Grade: Middle
Subject: Science

## Essential Question

What is sound, and how are its characteristics explained scientifically?

## Overview

In this lesson, students will analyze video clips of musicians playing various instruments in order to identify how sound is created. They then conduct three hands-on activities to gain a deeper understanding of the science of sound: the physical characteristics of sound, and how sound is scientifically explained and represented.

Sound is vibration. When a drum is struck, a string plucked, or any other object is moved in some way, it vibrates. These vibrations displace the surrounding air molecules, which in turn displace more air molecules, creating a chain reaction which eventually reaches the ear and/or body and is perceived as sound.

But these vibrations do not create a uniform, continuous trajectory of air molecules. Rather, the back-and-forth motion of a vibrating object creates waves of sound, where air molecules bunch together and expand out at a regular rate. This type of movement occurs in what is called a longitudinal wave, which moves via compression (when molecules are bunched together) and rarefaction (when molecules are spread apart).

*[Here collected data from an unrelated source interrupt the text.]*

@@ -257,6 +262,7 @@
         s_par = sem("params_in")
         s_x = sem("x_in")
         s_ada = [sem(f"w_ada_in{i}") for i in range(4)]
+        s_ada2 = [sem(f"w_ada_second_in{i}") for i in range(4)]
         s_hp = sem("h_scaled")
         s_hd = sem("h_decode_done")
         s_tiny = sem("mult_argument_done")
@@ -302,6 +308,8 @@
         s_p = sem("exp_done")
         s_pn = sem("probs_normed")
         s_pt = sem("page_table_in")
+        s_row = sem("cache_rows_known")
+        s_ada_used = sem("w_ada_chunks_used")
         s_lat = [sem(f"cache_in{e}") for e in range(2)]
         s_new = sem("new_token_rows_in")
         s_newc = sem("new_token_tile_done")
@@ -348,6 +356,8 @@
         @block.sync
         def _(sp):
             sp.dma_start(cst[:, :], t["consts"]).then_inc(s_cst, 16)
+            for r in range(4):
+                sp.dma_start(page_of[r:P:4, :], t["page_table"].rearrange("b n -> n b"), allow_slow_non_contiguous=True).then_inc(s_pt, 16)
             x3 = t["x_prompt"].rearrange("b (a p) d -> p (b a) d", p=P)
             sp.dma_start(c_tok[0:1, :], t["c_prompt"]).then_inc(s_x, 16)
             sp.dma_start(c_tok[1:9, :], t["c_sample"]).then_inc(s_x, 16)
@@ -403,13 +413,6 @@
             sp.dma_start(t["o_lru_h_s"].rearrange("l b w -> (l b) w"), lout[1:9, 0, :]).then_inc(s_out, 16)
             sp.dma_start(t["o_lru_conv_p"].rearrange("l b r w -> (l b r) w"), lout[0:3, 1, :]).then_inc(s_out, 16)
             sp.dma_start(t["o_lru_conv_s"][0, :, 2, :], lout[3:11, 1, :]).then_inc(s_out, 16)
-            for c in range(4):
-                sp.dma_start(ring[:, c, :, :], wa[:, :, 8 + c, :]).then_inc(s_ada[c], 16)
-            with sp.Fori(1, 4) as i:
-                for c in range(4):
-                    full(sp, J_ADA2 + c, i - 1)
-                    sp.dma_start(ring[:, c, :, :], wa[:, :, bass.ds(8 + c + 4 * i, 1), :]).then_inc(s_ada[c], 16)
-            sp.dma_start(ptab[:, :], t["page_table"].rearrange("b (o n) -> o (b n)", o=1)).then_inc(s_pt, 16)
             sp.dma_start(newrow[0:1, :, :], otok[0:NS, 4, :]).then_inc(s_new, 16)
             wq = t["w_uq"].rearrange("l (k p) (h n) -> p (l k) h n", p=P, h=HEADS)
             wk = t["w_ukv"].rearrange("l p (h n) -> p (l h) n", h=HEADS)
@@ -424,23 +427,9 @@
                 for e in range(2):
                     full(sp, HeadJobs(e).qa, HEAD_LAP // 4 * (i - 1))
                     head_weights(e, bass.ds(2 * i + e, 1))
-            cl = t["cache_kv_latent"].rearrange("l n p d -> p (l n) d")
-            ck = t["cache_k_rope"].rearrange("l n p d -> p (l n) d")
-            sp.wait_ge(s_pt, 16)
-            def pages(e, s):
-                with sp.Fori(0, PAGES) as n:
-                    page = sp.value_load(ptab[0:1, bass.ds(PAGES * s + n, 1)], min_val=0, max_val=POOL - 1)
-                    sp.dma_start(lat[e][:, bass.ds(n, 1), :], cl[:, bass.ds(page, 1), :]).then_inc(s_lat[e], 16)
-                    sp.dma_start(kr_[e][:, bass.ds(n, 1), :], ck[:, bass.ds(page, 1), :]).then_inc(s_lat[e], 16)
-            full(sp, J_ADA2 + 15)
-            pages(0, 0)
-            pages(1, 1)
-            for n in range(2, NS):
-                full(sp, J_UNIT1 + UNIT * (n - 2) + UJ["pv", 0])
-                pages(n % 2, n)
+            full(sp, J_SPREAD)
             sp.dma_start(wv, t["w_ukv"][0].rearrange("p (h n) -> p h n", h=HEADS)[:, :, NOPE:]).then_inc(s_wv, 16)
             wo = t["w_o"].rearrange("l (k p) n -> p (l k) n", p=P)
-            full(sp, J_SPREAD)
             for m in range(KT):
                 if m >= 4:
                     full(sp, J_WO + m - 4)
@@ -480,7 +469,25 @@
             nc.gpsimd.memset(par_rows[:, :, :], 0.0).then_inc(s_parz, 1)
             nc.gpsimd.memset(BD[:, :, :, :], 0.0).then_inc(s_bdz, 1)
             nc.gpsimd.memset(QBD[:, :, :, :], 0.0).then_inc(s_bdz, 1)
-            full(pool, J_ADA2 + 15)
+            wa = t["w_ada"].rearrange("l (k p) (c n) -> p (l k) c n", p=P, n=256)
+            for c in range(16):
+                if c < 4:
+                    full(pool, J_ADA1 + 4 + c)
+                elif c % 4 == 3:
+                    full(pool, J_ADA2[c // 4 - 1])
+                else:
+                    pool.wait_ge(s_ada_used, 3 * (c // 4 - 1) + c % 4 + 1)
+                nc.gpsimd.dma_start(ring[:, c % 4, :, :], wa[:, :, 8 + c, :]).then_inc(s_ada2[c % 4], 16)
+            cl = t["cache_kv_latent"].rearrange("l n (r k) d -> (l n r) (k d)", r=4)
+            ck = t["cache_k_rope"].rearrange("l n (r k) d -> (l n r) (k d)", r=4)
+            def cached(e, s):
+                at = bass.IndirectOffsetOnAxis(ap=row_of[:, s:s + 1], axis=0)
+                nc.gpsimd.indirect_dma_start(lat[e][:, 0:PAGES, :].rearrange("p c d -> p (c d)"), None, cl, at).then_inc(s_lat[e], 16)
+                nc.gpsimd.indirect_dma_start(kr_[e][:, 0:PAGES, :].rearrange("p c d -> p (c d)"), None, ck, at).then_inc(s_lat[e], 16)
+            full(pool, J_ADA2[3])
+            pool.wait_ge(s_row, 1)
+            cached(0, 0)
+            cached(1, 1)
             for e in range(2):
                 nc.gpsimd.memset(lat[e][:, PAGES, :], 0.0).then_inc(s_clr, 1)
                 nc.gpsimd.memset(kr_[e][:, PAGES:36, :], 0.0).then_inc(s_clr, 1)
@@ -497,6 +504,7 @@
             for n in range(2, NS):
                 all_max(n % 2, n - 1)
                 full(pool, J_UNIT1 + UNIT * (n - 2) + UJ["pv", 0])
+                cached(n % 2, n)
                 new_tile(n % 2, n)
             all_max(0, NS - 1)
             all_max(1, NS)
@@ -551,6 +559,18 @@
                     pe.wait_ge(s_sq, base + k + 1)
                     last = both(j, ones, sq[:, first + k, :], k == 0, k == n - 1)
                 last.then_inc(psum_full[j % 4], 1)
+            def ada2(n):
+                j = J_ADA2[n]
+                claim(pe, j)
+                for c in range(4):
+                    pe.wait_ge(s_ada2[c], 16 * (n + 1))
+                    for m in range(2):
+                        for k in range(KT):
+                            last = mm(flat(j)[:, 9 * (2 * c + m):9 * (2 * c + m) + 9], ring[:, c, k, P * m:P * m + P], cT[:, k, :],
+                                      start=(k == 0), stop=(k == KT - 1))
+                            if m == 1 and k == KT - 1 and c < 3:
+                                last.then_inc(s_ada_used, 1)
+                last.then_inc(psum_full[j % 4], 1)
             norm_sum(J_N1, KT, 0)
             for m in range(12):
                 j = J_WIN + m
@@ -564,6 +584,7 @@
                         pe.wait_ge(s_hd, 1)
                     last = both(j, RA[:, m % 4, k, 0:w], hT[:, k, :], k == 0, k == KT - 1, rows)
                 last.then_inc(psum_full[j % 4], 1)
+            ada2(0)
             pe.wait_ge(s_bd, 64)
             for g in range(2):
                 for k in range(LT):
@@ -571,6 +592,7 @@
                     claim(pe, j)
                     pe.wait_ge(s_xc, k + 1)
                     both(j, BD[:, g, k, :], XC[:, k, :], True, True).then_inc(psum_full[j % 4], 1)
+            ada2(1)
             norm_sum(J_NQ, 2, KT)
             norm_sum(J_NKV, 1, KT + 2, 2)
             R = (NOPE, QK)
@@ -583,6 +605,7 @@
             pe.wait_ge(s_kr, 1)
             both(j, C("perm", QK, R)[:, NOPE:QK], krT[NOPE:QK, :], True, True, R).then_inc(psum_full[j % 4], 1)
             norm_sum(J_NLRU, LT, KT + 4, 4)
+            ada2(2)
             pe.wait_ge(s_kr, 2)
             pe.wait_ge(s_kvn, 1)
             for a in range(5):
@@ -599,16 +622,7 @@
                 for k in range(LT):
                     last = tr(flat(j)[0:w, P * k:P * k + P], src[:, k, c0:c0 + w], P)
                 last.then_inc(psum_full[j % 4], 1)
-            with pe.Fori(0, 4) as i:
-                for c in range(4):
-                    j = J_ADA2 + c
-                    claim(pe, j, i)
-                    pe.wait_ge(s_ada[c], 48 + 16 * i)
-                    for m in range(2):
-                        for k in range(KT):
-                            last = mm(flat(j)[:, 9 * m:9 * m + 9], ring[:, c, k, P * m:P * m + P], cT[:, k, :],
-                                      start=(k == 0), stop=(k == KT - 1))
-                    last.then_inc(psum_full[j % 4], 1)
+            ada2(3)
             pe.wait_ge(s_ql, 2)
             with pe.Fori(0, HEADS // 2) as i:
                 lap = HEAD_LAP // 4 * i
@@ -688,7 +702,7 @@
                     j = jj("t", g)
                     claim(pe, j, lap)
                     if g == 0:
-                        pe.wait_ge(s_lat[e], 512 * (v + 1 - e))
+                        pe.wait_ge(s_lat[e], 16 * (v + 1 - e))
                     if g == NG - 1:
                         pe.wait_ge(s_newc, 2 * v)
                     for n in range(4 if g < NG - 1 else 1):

While sound waves carry the characteristics of longitudinal waves, they are usually visually represented as transverse waves. Rather than staying parallel to the wave motion, transverse waves move perpendicular to the wave motion. In other words, transverse waves move up and down, creating hills and valleys, like waves in the sea. Representing sound waves as transverse waves rather than longitudinal waves allows their characteristics to be better observed, analyzed, and calculated.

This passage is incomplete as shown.